Guest essay by Eric Worrall
Journalists in Pakistan have condemned government inaction with respect to climate change, which they blame for unusually harsh winter weather, and heavy snowfall.
According to The Express Tribune;
Swept under the carpet: Climate change remains little-known threat in K-P
Climate change is a subject that is not widely discussed in Khyber-Pakhtunkhwa even though spending in this regard has increased by 88% over the last four years from Rs13 billion to Rs24.4 billion.
While this matter is brushed under the carpet, weather anomalies under the El Nino effect have drastically increased. Through this phenomenon, when the surface temperature in the Pacific Ocean rises, more rain and snowfall is expected in winter.
The effects of this phenomenon are likely to grow manifold in 2016.
However, this has not encouraged officials of the provincial government to put their heads together and come up with a workable strategy to address the effects of climate change.
Winter has become particularly harsh and the precipitation levels have also been affected.
Snowfall that was expected in February began in November. Erratic patterns of rainfall have caused flooding. This has resulted in a considerable loss to life in urban areas and dealt a heavy blow to the provincial exchequer.
According to estimates, each spell of rain in urban areas across the province has resulted in the death of at least three people.
Floods triggered by the glacial lake outburst phenomena (GLOF) phenomenon have killed more than 90 people across Malakand Division. And yet, there are a series of doubts as to what has caused these events.
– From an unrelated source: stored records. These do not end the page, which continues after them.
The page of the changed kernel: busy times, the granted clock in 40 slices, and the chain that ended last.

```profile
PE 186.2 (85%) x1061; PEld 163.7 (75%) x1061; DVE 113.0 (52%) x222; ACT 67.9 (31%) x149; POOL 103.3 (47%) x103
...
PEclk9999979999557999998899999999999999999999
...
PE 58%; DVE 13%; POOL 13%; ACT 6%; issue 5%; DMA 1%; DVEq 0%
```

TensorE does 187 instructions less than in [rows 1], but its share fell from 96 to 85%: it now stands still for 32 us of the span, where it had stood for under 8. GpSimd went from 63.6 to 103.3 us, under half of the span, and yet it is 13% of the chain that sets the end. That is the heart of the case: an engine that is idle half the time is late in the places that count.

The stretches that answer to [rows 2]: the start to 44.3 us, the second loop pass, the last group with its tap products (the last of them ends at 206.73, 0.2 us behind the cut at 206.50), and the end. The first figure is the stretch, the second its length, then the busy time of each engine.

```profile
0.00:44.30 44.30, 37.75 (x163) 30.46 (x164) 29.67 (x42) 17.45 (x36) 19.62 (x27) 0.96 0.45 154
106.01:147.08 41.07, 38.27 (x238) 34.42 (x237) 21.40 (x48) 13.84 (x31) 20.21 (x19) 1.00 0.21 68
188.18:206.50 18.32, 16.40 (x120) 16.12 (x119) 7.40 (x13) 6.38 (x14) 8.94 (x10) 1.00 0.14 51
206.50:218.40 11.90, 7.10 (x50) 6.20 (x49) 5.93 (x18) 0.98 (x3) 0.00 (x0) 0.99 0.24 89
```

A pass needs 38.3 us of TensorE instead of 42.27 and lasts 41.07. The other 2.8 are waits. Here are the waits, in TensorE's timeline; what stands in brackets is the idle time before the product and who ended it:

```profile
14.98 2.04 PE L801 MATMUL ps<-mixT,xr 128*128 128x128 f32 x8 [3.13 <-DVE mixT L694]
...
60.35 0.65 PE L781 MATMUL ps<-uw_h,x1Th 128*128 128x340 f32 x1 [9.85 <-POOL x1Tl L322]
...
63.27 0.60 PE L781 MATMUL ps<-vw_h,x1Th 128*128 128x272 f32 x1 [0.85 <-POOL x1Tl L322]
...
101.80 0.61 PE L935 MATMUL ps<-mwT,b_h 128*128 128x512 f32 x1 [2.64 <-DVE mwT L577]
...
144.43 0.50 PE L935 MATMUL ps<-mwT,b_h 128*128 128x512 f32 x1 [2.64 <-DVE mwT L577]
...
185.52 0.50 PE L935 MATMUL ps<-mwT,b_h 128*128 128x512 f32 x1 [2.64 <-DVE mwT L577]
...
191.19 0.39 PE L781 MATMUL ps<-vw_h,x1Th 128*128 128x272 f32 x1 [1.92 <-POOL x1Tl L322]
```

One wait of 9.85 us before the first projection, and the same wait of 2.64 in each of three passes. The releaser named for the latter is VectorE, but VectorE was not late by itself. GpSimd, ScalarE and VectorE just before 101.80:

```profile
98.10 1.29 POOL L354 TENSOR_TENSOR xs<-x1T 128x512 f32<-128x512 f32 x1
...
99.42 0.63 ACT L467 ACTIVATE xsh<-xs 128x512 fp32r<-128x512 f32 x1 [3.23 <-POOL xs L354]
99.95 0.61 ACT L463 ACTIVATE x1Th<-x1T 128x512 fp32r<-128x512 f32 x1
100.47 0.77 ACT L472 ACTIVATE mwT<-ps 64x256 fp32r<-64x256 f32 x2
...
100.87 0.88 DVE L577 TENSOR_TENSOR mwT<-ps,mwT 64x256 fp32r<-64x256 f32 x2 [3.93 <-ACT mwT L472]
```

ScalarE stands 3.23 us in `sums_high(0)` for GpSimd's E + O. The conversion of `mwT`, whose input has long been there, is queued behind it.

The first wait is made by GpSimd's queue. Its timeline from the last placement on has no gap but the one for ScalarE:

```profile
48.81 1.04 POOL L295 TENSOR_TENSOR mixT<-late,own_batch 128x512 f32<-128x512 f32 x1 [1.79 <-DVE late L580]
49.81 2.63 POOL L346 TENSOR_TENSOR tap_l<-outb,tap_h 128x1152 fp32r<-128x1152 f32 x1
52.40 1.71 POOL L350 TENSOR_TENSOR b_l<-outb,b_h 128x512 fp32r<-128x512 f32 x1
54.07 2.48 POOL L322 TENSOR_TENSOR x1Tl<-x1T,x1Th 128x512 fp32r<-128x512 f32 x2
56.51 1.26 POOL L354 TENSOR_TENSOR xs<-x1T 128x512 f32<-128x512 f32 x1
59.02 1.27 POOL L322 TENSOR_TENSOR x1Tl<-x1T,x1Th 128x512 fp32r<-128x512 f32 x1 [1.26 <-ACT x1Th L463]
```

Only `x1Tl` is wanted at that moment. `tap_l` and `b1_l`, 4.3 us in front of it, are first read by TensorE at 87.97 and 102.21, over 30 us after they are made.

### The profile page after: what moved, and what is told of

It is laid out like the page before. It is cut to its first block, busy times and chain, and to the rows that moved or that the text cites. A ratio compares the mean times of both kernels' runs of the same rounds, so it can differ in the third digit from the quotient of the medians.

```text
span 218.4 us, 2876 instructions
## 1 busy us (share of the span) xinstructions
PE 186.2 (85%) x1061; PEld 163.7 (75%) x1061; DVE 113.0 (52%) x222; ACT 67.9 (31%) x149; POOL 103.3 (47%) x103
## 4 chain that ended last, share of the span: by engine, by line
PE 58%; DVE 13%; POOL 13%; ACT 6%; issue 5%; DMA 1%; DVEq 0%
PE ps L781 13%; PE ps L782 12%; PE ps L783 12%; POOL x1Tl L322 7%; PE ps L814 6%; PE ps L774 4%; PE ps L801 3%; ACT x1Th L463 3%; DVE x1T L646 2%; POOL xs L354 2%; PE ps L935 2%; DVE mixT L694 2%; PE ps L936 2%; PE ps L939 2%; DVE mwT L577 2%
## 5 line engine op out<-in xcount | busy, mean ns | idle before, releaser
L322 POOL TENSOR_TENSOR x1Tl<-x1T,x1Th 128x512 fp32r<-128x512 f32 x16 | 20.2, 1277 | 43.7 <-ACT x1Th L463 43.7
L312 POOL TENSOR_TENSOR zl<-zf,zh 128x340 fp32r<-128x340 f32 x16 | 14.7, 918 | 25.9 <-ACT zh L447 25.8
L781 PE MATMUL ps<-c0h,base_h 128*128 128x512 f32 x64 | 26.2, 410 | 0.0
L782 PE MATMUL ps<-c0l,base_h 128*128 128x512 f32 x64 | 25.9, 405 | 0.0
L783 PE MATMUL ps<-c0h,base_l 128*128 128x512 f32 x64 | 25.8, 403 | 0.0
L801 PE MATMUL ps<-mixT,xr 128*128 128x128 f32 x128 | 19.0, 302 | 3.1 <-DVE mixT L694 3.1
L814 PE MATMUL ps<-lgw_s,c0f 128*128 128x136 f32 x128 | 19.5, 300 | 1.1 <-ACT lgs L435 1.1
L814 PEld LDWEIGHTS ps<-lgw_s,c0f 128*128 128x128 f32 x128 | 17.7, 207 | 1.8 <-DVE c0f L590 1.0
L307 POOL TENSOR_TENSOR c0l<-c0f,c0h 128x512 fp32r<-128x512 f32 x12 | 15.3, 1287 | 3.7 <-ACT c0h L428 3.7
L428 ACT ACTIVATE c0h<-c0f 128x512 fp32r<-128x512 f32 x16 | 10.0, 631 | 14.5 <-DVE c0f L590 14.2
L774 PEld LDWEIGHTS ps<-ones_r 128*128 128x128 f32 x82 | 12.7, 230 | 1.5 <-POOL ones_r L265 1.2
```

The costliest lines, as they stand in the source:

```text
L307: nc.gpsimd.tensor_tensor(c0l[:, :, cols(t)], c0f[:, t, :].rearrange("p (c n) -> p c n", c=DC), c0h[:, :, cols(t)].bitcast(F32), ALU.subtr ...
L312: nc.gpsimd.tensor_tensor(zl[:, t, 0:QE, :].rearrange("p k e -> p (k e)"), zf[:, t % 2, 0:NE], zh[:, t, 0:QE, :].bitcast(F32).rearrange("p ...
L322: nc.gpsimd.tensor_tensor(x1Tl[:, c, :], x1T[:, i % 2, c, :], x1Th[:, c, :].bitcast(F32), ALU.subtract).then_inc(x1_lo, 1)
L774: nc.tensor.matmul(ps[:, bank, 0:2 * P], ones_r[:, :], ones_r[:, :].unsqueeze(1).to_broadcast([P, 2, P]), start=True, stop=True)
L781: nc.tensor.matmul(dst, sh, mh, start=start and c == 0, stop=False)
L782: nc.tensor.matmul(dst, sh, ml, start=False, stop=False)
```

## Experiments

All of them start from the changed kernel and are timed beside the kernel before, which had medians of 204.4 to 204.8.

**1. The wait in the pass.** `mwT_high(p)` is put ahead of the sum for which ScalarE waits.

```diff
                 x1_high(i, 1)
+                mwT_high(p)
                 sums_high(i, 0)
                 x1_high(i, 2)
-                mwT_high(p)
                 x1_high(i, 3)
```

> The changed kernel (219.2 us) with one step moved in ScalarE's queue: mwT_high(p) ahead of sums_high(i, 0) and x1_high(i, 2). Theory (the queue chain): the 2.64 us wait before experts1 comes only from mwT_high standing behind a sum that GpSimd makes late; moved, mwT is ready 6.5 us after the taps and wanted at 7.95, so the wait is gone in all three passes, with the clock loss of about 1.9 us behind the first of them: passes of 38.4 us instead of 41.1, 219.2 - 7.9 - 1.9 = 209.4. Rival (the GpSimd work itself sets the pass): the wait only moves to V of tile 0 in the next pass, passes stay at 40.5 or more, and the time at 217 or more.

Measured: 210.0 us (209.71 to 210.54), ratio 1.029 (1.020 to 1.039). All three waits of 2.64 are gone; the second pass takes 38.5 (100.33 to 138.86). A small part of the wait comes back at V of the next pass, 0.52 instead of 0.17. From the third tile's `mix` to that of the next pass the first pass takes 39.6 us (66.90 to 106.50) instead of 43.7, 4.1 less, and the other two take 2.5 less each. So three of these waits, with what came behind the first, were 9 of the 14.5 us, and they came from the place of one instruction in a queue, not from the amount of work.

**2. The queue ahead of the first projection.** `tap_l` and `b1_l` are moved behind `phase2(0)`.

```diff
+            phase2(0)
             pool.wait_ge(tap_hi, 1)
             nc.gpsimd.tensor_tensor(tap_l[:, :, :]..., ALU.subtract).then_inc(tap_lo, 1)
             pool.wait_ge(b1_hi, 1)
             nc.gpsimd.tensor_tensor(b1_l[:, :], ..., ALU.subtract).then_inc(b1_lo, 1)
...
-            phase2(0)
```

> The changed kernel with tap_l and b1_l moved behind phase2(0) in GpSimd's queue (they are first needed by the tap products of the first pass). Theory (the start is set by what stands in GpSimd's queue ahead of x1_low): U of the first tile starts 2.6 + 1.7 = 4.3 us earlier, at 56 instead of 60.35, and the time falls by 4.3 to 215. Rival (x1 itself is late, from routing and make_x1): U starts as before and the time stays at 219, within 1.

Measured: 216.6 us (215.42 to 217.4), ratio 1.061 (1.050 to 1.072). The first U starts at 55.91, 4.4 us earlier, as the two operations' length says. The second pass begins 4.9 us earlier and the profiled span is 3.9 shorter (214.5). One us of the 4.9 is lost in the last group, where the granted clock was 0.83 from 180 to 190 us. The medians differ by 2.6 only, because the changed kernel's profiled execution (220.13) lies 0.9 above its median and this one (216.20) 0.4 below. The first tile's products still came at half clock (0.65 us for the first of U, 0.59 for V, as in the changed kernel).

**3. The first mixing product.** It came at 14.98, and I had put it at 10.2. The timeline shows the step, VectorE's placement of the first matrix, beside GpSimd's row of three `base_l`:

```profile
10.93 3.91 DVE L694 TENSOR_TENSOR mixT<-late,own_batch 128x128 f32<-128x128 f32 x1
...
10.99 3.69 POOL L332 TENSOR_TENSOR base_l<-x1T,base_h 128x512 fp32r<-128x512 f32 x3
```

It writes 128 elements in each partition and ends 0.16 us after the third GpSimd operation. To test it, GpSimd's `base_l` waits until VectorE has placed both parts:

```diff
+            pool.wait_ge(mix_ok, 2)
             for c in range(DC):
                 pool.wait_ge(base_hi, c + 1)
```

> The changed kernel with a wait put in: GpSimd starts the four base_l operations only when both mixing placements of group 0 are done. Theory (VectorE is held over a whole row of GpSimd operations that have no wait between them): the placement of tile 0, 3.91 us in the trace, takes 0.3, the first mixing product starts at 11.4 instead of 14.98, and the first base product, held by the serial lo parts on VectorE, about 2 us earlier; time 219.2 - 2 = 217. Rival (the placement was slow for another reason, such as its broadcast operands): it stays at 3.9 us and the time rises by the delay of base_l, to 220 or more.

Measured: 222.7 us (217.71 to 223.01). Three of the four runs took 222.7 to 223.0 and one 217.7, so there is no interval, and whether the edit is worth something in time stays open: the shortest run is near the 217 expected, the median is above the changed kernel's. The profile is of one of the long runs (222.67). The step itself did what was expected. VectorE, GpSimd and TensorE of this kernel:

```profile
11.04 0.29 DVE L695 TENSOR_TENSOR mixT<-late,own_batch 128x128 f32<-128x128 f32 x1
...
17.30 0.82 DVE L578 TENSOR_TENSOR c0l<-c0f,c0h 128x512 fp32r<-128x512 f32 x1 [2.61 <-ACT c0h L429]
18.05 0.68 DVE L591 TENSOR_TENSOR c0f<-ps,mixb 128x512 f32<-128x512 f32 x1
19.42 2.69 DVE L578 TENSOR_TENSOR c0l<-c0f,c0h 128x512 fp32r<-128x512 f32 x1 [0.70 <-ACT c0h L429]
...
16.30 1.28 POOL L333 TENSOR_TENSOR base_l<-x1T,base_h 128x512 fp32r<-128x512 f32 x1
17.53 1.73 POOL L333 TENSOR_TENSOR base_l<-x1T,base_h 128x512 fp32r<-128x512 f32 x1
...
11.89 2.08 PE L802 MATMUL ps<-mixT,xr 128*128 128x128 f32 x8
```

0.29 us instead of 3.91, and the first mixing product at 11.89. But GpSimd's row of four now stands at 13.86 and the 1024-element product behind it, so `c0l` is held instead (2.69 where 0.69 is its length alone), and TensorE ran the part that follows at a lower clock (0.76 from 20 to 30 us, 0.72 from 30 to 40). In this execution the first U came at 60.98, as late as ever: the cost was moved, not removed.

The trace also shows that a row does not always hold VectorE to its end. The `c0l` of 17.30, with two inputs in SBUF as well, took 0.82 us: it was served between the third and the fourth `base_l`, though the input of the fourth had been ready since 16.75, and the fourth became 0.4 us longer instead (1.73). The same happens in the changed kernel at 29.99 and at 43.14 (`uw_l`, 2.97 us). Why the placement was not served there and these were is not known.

Here I was thinking that the Himalayas were melting away. Luckily journalists on the scene have corrected this misapprehension, and helped us to understand that global warming causes harsher winters and a massive increase in snow accumulation. Though placing the blame on local politicians seems a bit unfair – perhaps the politicians are simply holding back, keeping their UN climate money safely deposited somewhere on behalf of the public, until next year, when global warming will cause the end of snow.